▸ **TASK BRIEF**:
Exactly as written, give back every record below.

▸ **DATA FOR PROCESSING**:
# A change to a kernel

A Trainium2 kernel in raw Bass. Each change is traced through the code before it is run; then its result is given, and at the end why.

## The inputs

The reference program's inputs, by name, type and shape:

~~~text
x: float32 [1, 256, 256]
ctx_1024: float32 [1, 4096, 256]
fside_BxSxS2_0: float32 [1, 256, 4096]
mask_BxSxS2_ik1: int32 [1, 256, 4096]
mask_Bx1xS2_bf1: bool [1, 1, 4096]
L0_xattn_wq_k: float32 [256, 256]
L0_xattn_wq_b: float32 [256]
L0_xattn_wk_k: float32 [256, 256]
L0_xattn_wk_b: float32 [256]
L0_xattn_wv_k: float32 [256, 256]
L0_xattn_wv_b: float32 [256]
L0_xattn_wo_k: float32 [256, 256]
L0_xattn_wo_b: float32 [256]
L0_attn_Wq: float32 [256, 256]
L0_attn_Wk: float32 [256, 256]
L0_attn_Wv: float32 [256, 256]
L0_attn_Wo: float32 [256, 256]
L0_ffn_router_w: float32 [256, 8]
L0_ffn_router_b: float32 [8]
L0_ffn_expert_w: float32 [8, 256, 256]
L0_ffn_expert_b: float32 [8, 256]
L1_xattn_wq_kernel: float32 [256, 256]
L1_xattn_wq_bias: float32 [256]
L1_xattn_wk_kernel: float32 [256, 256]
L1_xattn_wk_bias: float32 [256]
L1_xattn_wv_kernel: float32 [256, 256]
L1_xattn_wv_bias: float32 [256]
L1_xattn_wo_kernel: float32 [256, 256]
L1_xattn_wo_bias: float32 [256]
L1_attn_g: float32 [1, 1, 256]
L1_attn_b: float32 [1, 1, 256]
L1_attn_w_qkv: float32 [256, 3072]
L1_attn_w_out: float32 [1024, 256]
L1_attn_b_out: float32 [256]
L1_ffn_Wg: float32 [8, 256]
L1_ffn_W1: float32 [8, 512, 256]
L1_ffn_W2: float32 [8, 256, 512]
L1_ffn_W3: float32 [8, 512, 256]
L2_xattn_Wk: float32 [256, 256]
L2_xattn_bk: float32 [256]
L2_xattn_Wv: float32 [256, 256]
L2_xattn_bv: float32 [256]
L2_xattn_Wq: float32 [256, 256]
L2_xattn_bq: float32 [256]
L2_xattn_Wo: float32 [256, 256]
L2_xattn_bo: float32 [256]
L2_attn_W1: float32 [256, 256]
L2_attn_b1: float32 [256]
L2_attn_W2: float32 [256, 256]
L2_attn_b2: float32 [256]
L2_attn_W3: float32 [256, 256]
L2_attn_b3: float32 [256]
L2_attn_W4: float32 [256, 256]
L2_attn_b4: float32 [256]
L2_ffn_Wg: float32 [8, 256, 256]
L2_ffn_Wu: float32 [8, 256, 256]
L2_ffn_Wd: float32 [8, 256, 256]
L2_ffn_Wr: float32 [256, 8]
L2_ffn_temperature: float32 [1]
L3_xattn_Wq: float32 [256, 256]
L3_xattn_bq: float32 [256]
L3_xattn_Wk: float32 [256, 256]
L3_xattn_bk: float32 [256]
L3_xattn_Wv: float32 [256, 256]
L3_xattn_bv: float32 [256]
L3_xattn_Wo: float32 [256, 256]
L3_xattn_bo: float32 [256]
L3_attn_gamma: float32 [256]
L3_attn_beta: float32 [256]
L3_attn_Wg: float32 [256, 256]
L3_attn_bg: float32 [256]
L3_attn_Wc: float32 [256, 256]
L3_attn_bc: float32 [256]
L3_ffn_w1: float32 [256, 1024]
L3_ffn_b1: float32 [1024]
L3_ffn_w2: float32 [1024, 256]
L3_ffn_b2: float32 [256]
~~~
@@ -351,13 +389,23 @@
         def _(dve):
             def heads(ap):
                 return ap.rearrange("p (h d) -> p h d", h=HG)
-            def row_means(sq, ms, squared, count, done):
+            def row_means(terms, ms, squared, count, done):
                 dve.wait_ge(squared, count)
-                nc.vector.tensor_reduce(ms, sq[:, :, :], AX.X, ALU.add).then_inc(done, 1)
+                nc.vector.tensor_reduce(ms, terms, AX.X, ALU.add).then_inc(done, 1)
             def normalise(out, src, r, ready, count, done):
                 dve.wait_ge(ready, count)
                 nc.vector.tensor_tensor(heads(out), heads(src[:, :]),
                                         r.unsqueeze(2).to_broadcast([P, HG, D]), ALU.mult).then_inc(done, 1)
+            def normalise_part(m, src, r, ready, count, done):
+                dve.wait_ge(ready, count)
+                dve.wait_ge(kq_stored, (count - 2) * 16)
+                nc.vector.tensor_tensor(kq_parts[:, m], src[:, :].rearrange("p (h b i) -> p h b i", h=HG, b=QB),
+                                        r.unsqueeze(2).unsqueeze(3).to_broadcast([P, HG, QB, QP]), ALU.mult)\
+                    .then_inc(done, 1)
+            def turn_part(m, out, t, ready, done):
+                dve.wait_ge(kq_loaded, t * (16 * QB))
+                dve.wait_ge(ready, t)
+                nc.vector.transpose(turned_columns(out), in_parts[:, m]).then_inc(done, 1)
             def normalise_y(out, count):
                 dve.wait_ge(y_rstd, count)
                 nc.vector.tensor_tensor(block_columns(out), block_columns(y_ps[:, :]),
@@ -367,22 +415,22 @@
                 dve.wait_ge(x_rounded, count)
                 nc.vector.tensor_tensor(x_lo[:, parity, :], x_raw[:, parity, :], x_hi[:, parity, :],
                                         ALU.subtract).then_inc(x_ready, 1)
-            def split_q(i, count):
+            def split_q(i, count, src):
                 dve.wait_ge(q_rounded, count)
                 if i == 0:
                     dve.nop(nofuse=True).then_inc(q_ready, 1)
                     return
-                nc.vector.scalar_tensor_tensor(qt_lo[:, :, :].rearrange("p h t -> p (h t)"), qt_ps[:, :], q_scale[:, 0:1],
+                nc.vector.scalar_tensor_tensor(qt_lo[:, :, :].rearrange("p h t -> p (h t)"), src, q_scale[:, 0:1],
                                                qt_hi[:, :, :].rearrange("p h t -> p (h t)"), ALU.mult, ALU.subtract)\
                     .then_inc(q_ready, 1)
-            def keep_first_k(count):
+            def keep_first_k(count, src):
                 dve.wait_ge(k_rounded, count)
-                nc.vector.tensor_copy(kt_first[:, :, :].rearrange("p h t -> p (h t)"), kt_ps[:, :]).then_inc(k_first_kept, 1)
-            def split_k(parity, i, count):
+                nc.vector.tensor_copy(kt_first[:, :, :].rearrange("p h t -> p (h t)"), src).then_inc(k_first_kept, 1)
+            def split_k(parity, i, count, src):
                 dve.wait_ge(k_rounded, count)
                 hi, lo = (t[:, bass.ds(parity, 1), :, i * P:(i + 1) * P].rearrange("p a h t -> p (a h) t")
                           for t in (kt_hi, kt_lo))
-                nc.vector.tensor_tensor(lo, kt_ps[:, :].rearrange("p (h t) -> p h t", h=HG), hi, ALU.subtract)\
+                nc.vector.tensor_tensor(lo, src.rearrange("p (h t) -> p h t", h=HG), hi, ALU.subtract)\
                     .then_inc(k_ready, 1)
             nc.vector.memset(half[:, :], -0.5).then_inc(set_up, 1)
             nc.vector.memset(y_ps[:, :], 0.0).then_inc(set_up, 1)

▸ **RESPONSE TO THIS EXERCISE**:
# A change to a kernel

A Trainium2 kernel in raw Bass. Each change is traced through the code before it is run; then its result is given, and at the end why.

## The inputs

The reference program's inputs, by name, type and shape:

~~~text
x: float32 [1, 256, 256]
ctx_1024: float32 [1, 4096, 256]
fside_BxSxS2_0: float32 [1, 256, 4096]
mask_BxSxS2_ik1: int32 [1, 256, 4096]
mask_Bx1xS2_bf1: bool [1, 1, 4096]
L0_xattn_wq_k: float32 [256, 256]
L0_xattn_wq_b: float32 [256]
L0_xattn_wk_k: float32 [256, 256]
L0_xattn_wk_b: float32 [256]
L0_xattn_wv_k: float32 [256, 256]
L0_xattn_wv_b: float32 [256]
L0_xattn_wo_k: float32 [256, 256]
L0_xattn_wo_b: float32 [256]
L0_attn_Wq: float32 [256, 256]
L0_attn_Wk: float32 [256, 256]
L0_attn_Wv: float32 [256, 256]
L0_attn_Wo: float32 [256, 256]
L0_ffn_router_w: float32 [256, 8]
L0_ffn_router_b: float32 [8]
L0_ffn_expert_w: float32 [8, 256, 256]
L0_ffn_expert_b: float32 [8, 256]
L1_xattn_wq_kernel: float32 [256, 256]
L1_xattn_wq_bias: float32 [256]
L1_xattn_wk_kernel: float32 [256, 256]
L1_xattn_wk_bias: float32 [256]
L1_xattn_wv_kernel: float32 [256, 256]
L1_xattn_wv_bias: float32 [256]
L1_xattn_wo_kernel: float32 [256, 256]
L1_xattn_wo_bias: float32 [256]
L1_attn_g: float32 [1, 1, 256]
L1_attn_b: float32 [1, 1, 256]
L1_attn_w_qkv: float32 [256, 3072]
L1_attn_w_out: float32 [1024, 256]
L1_attn_b_out: float32 [256]
L1_ffn_Wg: float32 [8, 256]
L1_ffn_W1: float32 [8, 512, 256]
L1_ffn_W2: float32 [8, 256, 512]
L1_ffn_W3: float32 [8, 512, 256]
L2_xattn_Wk: float32 [256, 256]
L2_xattn_bk: float32 [256]
L2_xattn_Wv: float32 [256, 256]
L2_xattn_bv: float32 [256]
L2_xattn_Wq: float32 [256, 256]
L2_xattn_bq: float32 [256]
L2_xattn_Wo: float32 [256, 256]
L2_xattn_bo: float32 [256]
L2_attn_W1: float32 [256, 256]
L2_attn_b1: float32 [256]
L2_attn_W2: float32 [256, 256]
L2_attn_b2: float32 [256]
L2_attn_W3: float32 [256, 256]
L2_attn_b3: float32 [256]
L2_attn_W4: float32 [256, 256]
L2_attn_b4: float32 [256]
L2_ffn_Wg: float32 [8, 256, 256]
L2_ffn_Wu: float32 [8, 256, 256]
L2_ffn_Wd: float32 [8, 256, 256]
L2_ffn_Wr: float32 [256, 8]
L2_ffn_temperature: float32 [1]
L3_xattn_Wq: float32 [256, 256]
L3_xattn_bq: float32 [256]
L3_xattn_Wk: float32 [256, 256]
L3_xattn_bk: float32 [256]
L3_xattn_Wv: float32 [256, 256]
L3_xattn_bv: float32 [256]
L3_xattn_Wo: float32 [256, 256]
L3_xattn_bo: float32 [256]
L3_attn_gamma: float32 [256]
L3_attn_beta: float32 [256]
L3_attn_Wg: float32 [256, 256]
L3_attn_bg: float32 [256]
L3_attn_Wc: float32 [256, 256]
L3_attn_bc: float32 [256]
L3_ffn_w1: float32 [256, 1024]
L3_ffn_b1: float32 [1024]
L3_ffn_w2: float32 [1024, 256]
L3_ffn_b2: float32 [256]
~~~
@@ -351,13 +389,23 @@
         def _(dve):
             def heads(ap):
                 return ap.rearrange("p (h d) -> p h d", h=HG)
-            def row_means(sq, ms, squared, count, done):
+            def row_means(terms, ms, squared, count, done):
                 dve.wait_ge(squared, count)
-                nc.vector.tensor_reduce(ms, sq[:, :, :], AX.X, ALU.add).then_inc(done, 1)
+                nc.vector.tensor_reduce(ms, terms, AX.X, ALU.add).then_inc(done, 1)
             def normalise(out, src, r, ready, count, done):
                 dve.wait_ge(ready, count)
                 nc.vector.tensor_tensor(heads(out), heads(src[:, :]),
                                         r.unsqueeze(2).to_broadcast([P, HG, D]), ALU.mult).then_inc(done, 1)
+            def normalise_part(m, src, r, ready, count, done):
+                dve.wait_ge(ready, count)
+                dve.wait_ge(kq_stored, (count - 2) * 16)
+                nc.vector.tensor_tensor(kq_parts[:, m], src[:, :].rearrange("p (h b i) -> p h b i", h=HG, b=QB),
+                                        r.unsqueeze(2).unsqueeze(3).to_broadcast([P, HG, QB, QP]), ALU.mult)\
+                    .then_inc(done, 1)
+            def turn_part(m, out, t, ready, done):
+                dve.wait_ge(kq_loaded, t * (16 * QB))
+                dve.wait_ge(ready, t)
+                nc.vector.transpose(turned_columns(out), in_parts[:, m]).then_inc(done, 1)
             def normalise_y(out, count):
                 dve.wait_ge(y_rstd, count)
                 nc.vector.tensor_tensor(block_columns(out), block_columns(y_ps[:, :]),
@@ -367,22 +415,22 @@
                 dve.wait_ge(x_rounded, count)
                 nc.vector.tensor_tensor(x_lo[:, parity, :], x_raw[:, parity, :], x_hi[:, parity, :],
                                         ALU.subtract).then_inc(x_ready, 1)
-            def split_q(i, count):
+            def split_q(i, count, src):
                 dve.wait_ge(q_rounded, count)
                 if i == 0:
                     dve.nop(nofuse=True).then_inc(q_ready, 1)
                     return
-                nc.vector.scalar_tensor_tensor(qt_lo[:, :, :].rearrange("p h t -> p (h t)"), qt_ps[:, :], q_scale[:, 0:1],
+                nc.vector.scalar_tensor_tensor(qt_lo[:, :, :].rearrange("p h t -> p (h t)"), src, q_scale[:, 0:1],
                                                qt_hi[:, :, :].rearrange("p h t -> p (h t)"), ALU.mult, ALU.subtract)\
                     .then_inc(q_ready, 1)
-            def keep_first_k(count):
+            def keep_first_k(count, src):
                 dve.wait_ge(k_rounded, count)
-                nc.vector.tensor_copy(kt_first[:, :, :].rearrange("p h t -> p (h t)"), kt_ps[:, :]).then_inc(k_first_kept, 1)
-            def split_k(parity, i, count):
+                nc.vector.tensor_copy(kt_first[:, :, :].rearrange("p h t -> p (h t)"), src).then_inc(k_first_kept, 1)
+            def split_k(parity, i, count, src):
                 dve.wait_ge(k_rounded, count)
                 hi, lo = (t[:, bass.ds(parity, 1), :, i * P:(i + 1) * P].rearrange("p a h t -> p (a h) t")
                           for t in (kt_hi, kt_lo))
-                nc.vector.tensor_tensor(lo, kt_ps[:, :].rearrange("p (h t) -> p h t", h=HG), hi, ALU.subtract)\
+                nc.vector.tensor_tensor(lo, src.rearrange("p (h t) -> p h t", h=HG), hi, ALU.subtract)\
                     .then_inc(k_ready, 1)
             nc.vector.memset(half[:, :], -0.5).then_inc(set_up, 1)
             nc.vector.memset(y_ps[:, :], 0.0).then_inc(set_up, 1)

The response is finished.